Now for the resource part: This has to be all done in ASM. The tiles need to be embedded opcodes for speed. 256 tiles @ 4bit color depth takes 41k cpu cycles to update in a single screen, or 34% cpu resource. Of course, this being the far background layer - it typically scrolls slower than the foreground layer for most games (not all, though). In that case, assuming the far BG layer scrolls a half speed or multiples of half speed - you can divide that 34% requirement over two frames. And use the VDC VDMA transfer (set the res to high res mode before doing this) to move the final buffer of dynamic tiles over the map section, of if you like - keep two copies of the BAT active area in vram, updating it as needed for both, then switch to the alt one once the dynamic tile sequence is finished.

It's also not as easy as that. The BAT has to be updated. This is a read, test, conditional modify, write method. The fast way I could find to go about it, cost 30% cpu resource (updates a whole screen), but a more flexible method I did that read and wrote vram was 32% cpu resource. Again, depending on how you're using this advance dynamic tile setup - that could be divide over three frames; ~10.5% per frame. I won't go into details about that, because it would be easier to show what I mean in some demo code. But the above game (PC dos game) would benefit from that.

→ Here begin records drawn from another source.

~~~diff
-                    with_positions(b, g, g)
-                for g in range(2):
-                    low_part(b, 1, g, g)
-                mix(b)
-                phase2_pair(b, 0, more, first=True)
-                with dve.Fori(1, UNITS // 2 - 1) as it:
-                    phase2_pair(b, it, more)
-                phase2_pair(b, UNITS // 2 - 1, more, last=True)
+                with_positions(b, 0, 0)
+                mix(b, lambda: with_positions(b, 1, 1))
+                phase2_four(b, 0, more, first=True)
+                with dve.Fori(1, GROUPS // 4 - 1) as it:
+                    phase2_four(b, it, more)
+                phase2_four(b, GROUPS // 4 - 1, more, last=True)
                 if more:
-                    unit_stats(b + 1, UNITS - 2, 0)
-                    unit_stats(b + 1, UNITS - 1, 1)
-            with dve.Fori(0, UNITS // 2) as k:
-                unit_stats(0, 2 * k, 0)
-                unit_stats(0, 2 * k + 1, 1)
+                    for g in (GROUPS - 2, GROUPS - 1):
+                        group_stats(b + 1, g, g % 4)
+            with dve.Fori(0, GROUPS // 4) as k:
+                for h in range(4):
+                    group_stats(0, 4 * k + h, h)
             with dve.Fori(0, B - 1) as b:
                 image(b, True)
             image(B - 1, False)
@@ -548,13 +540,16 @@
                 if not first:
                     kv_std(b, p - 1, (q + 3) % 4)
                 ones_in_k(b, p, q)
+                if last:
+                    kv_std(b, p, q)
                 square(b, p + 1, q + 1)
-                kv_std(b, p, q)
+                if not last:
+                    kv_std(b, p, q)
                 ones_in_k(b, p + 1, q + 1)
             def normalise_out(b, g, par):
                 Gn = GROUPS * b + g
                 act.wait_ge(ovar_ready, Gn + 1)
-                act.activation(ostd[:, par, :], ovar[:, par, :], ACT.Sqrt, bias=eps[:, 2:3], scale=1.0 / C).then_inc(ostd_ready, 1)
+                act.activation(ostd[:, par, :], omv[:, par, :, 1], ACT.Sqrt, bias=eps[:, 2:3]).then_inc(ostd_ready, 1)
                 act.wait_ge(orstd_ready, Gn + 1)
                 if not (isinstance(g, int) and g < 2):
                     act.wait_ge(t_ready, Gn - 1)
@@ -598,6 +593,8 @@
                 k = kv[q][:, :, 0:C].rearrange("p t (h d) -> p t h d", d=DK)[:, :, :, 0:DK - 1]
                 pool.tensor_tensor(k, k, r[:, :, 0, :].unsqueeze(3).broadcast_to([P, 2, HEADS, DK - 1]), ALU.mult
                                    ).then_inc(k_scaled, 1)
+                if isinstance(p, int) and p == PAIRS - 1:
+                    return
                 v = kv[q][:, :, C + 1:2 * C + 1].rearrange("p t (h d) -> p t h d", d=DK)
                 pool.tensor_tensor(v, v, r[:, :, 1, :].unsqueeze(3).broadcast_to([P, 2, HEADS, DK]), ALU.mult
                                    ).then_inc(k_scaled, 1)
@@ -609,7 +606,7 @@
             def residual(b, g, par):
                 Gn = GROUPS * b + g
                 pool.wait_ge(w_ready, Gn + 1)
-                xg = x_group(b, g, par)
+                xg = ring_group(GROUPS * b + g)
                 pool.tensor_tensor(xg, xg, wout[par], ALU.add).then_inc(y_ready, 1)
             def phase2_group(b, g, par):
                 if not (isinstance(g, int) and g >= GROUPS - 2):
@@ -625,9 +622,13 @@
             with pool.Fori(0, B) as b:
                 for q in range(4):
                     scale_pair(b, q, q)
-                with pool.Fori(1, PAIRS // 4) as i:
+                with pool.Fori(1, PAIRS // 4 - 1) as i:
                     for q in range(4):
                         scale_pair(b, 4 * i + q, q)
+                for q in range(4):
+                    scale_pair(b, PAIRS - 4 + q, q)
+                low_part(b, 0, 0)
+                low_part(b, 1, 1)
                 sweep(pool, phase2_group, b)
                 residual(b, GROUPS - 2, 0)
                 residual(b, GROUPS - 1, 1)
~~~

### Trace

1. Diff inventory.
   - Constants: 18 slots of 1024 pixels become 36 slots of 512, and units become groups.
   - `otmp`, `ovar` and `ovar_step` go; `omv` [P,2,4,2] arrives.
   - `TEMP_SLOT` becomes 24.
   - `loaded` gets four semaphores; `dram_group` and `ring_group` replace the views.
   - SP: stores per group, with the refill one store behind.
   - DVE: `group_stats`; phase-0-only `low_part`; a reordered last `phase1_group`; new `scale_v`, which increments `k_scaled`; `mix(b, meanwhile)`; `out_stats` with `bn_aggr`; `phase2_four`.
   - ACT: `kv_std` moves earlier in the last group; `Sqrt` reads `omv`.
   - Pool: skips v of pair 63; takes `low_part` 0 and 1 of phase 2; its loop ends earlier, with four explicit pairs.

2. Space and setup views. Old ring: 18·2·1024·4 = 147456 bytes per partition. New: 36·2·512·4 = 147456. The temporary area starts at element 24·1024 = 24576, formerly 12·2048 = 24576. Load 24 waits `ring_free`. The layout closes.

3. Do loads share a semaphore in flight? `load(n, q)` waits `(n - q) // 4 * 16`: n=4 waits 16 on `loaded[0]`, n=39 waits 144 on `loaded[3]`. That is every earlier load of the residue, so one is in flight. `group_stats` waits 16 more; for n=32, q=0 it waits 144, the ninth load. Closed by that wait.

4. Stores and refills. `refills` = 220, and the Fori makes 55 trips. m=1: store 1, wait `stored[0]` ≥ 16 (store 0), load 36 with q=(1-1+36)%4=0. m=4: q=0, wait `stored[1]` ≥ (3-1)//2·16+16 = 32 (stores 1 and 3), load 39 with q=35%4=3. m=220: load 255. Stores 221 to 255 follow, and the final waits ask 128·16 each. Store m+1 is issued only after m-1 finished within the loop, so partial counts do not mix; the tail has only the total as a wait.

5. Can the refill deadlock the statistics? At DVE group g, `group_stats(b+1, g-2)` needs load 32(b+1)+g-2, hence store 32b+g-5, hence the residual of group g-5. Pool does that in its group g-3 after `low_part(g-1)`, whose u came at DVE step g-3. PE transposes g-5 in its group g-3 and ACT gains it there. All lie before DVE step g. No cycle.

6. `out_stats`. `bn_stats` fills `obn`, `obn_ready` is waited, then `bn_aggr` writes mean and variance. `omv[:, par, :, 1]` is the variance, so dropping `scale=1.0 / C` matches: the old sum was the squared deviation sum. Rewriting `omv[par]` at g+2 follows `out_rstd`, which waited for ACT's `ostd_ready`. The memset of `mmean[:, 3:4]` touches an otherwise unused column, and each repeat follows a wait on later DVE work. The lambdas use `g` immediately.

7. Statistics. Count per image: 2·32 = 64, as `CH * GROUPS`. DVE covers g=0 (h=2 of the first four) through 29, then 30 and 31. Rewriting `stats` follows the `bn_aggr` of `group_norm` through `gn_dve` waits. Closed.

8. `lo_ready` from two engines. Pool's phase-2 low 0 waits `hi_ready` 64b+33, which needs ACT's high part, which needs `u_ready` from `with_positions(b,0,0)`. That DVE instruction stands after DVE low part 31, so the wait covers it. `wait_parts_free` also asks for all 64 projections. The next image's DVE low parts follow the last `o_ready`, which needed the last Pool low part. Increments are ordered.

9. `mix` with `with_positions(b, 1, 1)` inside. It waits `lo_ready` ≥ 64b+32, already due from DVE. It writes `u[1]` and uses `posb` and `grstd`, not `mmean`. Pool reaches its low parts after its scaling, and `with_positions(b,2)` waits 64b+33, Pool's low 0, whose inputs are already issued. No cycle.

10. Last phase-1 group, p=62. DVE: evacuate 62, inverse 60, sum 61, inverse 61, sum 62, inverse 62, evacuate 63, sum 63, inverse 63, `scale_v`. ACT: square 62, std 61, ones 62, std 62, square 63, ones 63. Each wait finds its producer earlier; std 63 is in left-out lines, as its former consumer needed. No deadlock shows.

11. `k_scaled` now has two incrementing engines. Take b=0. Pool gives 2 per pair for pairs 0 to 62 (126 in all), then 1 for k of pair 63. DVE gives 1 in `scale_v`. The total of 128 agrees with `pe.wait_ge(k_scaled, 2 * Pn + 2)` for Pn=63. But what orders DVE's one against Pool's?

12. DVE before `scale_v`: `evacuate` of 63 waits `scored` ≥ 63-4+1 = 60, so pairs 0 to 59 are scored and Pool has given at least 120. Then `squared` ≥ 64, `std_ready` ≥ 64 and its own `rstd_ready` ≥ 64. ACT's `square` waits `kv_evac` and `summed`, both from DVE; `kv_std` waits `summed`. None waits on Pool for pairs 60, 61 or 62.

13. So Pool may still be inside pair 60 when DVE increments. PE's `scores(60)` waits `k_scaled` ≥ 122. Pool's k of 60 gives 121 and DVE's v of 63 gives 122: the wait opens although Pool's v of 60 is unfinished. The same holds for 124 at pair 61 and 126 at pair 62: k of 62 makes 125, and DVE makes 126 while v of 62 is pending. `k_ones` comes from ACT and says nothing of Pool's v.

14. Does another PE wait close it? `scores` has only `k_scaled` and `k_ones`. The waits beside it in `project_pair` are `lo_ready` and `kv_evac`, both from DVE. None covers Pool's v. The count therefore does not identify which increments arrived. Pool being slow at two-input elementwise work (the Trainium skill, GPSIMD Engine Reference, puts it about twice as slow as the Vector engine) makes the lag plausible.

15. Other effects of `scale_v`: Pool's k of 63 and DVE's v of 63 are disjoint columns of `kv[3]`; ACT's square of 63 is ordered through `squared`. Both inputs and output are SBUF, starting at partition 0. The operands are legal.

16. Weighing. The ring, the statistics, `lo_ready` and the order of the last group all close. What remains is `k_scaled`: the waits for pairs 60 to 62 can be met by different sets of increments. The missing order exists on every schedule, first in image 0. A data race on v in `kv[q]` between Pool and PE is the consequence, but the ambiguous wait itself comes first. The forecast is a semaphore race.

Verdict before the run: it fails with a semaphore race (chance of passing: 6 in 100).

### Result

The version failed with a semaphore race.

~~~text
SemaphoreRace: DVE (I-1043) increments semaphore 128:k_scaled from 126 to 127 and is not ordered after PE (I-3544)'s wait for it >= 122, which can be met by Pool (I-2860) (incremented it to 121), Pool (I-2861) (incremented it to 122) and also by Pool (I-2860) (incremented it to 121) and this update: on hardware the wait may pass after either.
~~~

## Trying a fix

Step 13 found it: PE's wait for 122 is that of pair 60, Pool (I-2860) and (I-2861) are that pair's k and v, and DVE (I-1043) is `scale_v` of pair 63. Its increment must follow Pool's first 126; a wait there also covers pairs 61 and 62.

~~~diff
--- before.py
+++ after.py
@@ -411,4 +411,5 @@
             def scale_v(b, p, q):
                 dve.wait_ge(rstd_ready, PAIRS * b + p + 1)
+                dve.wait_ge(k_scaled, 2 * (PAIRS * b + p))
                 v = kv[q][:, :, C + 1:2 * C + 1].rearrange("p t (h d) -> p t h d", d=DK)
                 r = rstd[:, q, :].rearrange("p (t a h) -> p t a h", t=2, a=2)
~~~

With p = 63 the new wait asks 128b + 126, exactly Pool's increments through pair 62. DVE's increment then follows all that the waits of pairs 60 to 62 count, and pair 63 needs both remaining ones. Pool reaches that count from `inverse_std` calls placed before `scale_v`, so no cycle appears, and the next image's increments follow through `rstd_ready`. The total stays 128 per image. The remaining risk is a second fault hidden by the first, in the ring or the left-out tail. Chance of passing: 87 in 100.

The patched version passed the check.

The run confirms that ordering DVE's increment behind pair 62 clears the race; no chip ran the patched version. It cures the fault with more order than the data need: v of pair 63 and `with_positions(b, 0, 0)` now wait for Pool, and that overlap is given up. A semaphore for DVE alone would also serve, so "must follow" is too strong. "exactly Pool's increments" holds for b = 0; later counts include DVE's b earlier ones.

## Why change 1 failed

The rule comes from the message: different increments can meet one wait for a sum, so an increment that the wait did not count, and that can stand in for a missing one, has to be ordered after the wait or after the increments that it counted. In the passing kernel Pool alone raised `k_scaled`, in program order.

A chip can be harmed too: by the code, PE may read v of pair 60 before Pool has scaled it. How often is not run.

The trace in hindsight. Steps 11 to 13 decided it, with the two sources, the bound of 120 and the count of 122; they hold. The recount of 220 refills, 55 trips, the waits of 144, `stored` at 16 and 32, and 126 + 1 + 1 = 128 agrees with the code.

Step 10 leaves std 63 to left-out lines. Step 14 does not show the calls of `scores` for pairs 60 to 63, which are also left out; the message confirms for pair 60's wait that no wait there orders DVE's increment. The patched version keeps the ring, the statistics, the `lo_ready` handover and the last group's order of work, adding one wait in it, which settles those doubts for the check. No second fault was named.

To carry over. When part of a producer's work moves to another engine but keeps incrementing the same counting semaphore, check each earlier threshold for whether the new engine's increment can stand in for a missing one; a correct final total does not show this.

And honestly, I'd probably mix a little sprites as BG objects (edges) like Ys III does just to break up the hard edges.

tl;dr
You can do a whole screen with specials objects inside a dynamic tile system without having to write to a full screen buffer. And of course, doing more advanced than the simple 16x16 block pattern of typical dynamic tiles done in PCE games.

Psycho Punch · 11/11/2016, 11:01 PM

bonknuts, the second image's not showing

TurboXray · 11/12/2016, 12:13 AM

Ok. Fixed. How about now?

TurboXray · 11/12/2016, 01:00 AM

Here's an example with the cloud objects..

/cloud_set.png

This has seven dynamic objects; 212 total tiles. As you can see, the common tile for all of them is the leading blue tile (column). The dynamic objects can be placed anywhere in 8x8 grid location, as long as the one column of common tile separates them.. though they could be separated by more for whatever reason; that would be placement in a tilemap strip.

This isn't the best example, but it should show something other than classic brick style that's so common on the PCE.

Also note, but not pictured above, object can be joined by a common column of tiles - think about how mountain ranges are connected, or clouds are normally joined in tilemap setups. So it's possible to have those types of connections too. Or actually mix it up; certain objects belong to certain common column sharing (tiles).

Lastly, the red "1" and "2" would represent two different tilemap strips at different speeds. But the draw back to this, is the objects in the second column would need their own distinct dynamic set. They can't share objects of "different speeds" for obvious reasons (the updates to the animation isn't the same between the two map strips). But it allow parallax on the pseudo layer.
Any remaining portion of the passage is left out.